● Task instructions
Give back each line of the listing below that contains the string "against".
--------
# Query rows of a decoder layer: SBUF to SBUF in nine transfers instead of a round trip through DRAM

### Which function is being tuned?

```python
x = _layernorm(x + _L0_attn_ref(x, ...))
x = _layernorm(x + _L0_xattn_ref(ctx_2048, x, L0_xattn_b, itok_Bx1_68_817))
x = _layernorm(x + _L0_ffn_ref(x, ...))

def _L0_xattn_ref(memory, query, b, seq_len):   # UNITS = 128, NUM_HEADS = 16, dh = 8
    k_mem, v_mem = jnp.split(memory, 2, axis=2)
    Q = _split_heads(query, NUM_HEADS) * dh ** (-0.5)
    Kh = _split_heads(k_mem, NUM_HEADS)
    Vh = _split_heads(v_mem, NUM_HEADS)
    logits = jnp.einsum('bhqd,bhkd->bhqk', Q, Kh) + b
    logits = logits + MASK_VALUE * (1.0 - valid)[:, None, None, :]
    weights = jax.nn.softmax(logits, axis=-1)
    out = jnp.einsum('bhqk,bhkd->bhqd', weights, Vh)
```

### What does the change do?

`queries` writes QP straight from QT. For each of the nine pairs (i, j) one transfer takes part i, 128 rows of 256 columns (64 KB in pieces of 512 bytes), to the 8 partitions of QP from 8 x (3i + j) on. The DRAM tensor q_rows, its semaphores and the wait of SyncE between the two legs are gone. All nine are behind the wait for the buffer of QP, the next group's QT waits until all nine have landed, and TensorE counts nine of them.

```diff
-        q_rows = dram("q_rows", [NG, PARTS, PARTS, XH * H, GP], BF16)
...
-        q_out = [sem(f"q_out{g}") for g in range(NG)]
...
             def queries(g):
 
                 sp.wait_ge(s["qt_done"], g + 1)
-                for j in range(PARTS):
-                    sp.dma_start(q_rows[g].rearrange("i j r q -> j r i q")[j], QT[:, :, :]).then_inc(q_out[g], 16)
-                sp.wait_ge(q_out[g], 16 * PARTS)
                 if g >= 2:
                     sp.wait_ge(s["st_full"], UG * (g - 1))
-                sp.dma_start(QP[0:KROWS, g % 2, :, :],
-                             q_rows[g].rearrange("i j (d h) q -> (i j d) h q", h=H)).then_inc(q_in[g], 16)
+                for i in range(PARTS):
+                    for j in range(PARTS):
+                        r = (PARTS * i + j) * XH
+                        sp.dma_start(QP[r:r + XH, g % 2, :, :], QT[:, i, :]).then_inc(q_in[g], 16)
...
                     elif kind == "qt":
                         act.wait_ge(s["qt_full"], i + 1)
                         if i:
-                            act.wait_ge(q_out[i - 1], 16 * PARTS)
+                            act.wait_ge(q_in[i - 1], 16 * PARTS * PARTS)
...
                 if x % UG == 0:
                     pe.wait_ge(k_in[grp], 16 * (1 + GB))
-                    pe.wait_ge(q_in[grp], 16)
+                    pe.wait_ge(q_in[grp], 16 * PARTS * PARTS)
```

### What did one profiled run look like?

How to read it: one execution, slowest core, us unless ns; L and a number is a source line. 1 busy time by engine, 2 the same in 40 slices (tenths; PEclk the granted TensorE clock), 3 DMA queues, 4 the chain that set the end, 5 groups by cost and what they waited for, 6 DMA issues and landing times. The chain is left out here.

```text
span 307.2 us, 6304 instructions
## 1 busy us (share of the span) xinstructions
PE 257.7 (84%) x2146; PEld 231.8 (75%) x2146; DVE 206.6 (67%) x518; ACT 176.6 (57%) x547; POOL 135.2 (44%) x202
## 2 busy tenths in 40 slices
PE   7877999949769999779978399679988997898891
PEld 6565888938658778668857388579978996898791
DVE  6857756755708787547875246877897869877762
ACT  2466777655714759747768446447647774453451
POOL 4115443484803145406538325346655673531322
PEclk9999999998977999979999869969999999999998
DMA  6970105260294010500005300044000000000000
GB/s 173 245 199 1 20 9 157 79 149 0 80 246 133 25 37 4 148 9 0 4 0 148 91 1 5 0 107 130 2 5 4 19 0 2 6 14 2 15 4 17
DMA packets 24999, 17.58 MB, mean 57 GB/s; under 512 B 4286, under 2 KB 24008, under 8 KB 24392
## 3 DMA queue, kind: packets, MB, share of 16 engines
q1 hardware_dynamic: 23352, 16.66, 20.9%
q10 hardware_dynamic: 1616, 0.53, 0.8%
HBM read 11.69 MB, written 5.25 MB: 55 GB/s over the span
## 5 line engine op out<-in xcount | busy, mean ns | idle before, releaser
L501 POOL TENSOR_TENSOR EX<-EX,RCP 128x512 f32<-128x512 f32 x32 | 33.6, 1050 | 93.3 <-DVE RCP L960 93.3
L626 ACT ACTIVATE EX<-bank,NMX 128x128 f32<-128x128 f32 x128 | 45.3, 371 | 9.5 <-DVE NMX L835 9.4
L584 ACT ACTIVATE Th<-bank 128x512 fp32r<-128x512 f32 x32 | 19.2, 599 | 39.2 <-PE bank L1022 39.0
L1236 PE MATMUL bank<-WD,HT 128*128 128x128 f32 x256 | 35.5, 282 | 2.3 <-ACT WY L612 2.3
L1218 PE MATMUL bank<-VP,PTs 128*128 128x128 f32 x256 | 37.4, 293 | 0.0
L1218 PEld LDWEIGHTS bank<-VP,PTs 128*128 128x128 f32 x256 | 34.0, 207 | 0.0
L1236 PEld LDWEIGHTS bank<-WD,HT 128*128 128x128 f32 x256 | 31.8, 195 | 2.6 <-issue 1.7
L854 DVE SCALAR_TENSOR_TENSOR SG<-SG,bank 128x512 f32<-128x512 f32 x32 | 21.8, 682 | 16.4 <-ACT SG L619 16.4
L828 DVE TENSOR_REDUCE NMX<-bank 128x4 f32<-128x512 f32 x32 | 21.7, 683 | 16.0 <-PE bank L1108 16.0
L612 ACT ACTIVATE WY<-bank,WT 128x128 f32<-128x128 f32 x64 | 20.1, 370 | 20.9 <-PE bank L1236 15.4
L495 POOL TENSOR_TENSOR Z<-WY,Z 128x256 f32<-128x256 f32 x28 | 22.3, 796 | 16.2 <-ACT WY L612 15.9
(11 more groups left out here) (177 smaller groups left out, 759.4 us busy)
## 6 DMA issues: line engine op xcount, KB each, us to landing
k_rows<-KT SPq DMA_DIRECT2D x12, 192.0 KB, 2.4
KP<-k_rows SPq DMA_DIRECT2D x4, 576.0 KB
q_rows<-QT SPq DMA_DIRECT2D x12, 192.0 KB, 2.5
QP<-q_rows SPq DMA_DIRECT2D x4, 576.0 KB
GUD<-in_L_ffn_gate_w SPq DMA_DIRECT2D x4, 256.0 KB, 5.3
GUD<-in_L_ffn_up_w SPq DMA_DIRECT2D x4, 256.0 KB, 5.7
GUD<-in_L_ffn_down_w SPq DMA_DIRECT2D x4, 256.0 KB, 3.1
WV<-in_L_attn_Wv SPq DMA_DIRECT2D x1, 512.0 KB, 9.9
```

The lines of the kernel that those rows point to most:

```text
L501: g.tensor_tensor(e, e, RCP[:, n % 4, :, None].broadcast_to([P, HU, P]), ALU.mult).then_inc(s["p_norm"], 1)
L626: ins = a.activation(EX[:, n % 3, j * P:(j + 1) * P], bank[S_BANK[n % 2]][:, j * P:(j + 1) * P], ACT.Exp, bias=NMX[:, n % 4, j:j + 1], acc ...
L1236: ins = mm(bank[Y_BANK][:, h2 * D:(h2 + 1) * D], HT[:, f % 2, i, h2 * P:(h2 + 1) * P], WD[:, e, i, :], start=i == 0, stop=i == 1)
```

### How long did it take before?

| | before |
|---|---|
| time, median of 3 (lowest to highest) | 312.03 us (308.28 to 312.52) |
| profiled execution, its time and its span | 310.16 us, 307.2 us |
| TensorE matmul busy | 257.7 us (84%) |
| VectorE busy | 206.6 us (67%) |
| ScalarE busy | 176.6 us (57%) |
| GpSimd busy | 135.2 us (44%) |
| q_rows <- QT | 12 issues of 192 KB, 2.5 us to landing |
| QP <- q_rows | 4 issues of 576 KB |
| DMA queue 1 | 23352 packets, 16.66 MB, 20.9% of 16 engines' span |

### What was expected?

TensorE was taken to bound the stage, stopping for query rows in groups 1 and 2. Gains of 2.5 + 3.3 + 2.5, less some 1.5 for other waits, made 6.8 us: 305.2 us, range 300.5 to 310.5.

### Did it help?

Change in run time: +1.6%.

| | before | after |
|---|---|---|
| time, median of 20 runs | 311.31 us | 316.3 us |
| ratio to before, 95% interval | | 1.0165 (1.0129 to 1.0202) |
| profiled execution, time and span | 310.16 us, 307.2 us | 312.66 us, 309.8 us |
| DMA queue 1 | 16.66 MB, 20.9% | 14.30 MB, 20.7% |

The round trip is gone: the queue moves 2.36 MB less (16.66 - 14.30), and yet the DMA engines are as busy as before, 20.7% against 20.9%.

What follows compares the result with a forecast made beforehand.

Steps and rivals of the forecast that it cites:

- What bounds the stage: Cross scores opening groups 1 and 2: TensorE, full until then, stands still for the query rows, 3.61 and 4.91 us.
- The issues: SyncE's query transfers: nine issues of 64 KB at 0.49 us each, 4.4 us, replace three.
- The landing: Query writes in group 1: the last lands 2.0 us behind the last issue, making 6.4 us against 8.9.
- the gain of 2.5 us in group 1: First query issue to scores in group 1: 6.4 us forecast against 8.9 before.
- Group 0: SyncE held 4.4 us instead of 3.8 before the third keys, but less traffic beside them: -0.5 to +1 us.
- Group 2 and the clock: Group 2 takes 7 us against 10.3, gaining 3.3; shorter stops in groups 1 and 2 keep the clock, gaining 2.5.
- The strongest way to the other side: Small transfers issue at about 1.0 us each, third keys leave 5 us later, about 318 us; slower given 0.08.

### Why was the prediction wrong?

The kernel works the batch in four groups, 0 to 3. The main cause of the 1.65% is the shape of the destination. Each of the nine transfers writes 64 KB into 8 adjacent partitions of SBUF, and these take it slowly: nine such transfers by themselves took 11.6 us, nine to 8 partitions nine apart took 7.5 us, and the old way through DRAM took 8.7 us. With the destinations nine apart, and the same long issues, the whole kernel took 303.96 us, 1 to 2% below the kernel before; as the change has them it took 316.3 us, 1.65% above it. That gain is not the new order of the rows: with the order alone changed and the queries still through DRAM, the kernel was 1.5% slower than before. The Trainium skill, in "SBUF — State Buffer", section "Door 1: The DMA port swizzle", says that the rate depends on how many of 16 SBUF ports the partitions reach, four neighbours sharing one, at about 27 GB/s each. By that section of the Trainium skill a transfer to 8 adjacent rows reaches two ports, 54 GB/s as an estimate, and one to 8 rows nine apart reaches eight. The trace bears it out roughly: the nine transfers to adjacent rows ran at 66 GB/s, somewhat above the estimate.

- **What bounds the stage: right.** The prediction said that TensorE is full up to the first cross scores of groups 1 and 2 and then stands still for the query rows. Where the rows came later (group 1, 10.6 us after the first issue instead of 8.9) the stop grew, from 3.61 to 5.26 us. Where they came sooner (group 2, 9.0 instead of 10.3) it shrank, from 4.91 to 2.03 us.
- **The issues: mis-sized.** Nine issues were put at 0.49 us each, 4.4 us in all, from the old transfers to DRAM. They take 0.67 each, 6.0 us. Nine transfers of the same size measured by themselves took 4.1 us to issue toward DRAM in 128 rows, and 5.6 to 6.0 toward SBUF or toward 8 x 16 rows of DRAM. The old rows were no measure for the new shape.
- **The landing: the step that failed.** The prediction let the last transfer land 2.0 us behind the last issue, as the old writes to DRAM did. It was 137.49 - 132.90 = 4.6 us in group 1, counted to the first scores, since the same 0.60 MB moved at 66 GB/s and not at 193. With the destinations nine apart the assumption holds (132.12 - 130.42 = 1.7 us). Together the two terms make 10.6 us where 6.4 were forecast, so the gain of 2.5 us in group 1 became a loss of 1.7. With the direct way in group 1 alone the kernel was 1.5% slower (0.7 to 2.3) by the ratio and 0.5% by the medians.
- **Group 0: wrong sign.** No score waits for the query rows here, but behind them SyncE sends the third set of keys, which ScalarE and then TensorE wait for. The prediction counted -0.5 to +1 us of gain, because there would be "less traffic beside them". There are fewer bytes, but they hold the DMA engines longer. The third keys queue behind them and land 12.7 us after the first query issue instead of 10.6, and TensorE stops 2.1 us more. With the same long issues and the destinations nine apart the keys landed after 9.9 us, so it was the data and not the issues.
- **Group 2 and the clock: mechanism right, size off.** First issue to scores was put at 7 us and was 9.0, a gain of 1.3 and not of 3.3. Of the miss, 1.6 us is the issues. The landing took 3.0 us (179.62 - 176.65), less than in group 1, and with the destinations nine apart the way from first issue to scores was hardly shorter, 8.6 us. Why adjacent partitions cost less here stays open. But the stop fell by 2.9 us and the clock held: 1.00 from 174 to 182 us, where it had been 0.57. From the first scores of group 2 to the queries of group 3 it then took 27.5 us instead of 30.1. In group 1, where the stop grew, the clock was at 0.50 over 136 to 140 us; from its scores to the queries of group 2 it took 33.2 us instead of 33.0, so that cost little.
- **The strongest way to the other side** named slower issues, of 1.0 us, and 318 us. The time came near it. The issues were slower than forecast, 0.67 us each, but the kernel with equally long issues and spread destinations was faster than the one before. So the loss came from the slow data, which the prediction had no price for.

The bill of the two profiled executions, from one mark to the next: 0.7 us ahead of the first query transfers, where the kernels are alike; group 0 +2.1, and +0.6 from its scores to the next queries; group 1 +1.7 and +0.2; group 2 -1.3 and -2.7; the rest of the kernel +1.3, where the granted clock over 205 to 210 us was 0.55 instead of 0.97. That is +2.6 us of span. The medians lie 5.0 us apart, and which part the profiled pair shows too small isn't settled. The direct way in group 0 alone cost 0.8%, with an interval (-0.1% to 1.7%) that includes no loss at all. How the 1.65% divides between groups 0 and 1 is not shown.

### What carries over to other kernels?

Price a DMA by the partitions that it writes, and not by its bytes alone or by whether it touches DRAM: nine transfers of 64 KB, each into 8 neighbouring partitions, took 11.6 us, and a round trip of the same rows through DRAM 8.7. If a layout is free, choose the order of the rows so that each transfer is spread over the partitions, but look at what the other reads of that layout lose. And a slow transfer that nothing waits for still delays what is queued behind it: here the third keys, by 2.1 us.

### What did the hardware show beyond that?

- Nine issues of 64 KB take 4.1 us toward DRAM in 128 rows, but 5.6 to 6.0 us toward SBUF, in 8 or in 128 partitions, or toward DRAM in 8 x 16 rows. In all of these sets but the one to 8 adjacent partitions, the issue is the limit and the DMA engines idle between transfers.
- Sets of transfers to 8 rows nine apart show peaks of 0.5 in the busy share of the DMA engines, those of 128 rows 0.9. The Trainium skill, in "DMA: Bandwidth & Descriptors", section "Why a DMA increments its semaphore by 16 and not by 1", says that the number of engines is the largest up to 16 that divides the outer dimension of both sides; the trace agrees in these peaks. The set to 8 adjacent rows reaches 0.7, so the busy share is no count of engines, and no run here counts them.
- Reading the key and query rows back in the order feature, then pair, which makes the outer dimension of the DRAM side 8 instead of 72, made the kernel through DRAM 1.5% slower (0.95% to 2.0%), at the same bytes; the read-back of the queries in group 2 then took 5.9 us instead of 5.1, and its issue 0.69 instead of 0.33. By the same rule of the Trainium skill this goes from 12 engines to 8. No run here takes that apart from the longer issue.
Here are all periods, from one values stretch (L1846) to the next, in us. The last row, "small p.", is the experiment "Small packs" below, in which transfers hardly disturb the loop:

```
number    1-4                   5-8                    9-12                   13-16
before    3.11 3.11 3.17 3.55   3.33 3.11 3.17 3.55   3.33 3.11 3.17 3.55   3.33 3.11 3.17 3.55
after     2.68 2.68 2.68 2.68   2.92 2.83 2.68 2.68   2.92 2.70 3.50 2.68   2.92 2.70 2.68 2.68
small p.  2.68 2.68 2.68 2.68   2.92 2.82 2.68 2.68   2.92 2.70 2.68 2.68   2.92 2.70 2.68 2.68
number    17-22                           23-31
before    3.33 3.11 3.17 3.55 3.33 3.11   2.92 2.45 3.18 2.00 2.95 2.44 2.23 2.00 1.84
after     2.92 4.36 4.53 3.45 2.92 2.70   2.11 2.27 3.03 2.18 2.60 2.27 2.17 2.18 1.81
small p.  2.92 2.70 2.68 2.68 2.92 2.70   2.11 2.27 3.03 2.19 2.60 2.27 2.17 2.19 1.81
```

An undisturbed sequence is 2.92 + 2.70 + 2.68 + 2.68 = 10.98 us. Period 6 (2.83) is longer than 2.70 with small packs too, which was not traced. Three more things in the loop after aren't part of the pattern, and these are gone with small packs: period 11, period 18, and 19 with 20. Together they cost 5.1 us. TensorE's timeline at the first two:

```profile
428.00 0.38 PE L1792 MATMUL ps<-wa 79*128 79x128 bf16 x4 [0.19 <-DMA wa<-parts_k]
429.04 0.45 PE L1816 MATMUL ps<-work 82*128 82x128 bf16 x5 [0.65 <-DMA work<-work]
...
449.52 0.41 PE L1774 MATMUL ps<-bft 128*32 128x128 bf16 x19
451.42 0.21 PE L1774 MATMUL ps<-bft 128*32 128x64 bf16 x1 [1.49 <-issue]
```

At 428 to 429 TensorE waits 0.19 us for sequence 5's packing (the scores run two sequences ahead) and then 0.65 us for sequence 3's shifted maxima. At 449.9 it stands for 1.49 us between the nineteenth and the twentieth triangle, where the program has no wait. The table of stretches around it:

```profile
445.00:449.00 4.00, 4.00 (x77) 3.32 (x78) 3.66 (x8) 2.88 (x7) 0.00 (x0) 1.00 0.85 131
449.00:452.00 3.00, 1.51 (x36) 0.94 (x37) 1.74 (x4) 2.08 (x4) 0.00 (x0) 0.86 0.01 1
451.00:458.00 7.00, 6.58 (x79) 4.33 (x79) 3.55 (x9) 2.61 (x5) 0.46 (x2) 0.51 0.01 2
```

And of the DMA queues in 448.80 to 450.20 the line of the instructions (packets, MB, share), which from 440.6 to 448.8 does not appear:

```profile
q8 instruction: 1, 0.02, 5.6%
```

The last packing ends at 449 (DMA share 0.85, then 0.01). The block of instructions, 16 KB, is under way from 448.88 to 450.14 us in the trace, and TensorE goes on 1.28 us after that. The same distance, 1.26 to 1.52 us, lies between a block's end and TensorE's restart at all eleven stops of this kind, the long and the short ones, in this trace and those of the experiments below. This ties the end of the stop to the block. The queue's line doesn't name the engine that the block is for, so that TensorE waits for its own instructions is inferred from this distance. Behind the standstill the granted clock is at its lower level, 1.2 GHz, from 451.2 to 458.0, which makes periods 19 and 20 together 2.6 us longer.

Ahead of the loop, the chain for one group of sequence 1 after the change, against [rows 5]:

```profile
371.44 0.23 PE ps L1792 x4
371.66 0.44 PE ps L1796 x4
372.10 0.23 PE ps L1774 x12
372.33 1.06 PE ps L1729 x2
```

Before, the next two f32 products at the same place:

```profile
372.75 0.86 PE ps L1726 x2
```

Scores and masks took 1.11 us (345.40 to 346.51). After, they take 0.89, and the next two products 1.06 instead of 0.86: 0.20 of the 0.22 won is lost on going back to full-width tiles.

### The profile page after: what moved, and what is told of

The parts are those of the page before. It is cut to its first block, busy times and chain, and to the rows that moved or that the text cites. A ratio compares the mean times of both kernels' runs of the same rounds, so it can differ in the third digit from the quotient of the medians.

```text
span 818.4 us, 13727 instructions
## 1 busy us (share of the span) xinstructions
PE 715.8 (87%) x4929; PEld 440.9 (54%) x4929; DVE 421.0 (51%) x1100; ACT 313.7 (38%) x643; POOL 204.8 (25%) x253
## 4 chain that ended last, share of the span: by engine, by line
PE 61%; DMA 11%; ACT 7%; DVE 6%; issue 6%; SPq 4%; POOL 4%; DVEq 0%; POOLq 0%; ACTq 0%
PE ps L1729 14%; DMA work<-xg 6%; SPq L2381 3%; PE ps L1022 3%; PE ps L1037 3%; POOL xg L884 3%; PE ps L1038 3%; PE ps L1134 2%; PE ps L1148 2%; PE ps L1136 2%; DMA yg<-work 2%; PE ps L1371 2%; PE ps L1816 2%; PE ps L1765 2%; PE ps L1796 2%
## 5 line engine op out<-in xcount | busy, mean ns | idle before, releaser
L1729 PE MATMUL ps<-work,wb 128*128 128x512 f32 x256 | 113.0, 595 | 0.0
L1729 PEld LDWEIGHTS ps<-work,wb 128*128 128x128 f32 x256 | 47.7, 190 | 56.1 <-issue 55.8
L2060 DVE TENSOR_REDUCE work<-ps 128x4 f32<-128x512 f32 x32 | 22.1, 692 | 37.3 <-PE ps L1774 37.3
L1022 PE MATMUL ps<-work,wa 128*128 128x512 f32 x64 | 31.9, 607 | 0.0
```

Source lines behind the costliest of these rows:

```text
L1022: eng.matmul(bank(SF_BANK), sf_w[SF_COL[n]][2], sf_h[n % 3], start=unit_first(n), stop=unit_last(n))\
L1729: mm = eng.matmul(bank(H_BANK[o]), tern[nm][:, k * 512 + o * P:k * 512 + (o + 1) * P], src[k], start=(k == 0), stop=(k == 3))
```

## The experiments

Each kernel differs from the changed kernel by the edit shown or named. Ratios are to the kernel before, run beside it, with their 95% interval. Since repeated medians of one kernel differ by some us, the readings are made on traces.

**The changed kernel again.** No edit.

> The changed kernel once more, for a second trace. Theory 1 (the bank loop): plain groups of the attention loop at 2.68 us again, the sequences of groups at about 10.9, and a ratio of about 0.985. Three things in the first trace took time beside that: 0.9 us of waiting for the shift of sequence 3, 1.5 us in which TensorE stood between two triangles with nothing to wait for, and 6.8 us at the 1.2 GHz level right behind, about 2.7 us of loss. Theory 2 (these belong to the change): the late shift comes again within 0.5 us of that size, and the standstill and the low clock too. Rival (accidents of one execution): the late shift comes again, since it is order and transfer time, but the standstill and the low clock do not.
--------
● Solution below
The round trip is gone: the queue moves 2.36 MB less (16.66 - 14.30), and yet the DMA engines are as busy as before, 20.7% against 20.9%.
- The landing: Query writes in group 1: the last lands 2.0 us behind the last issue, making 6.4 us against 8.9.
- the gain of 2.5 us in group 1: First query issue to scores in group 1: 6.4 us forecast against 8.9 before.
- Group 2 and the clock: Group 2 takes 7 us against 10.3, gaining 3.3; shorter stops in groups 1 and 2 keep the clock, gaining 2.5.
Ahead of the loop, the chain for one group of sequence 1 after the change, against [rows 5]:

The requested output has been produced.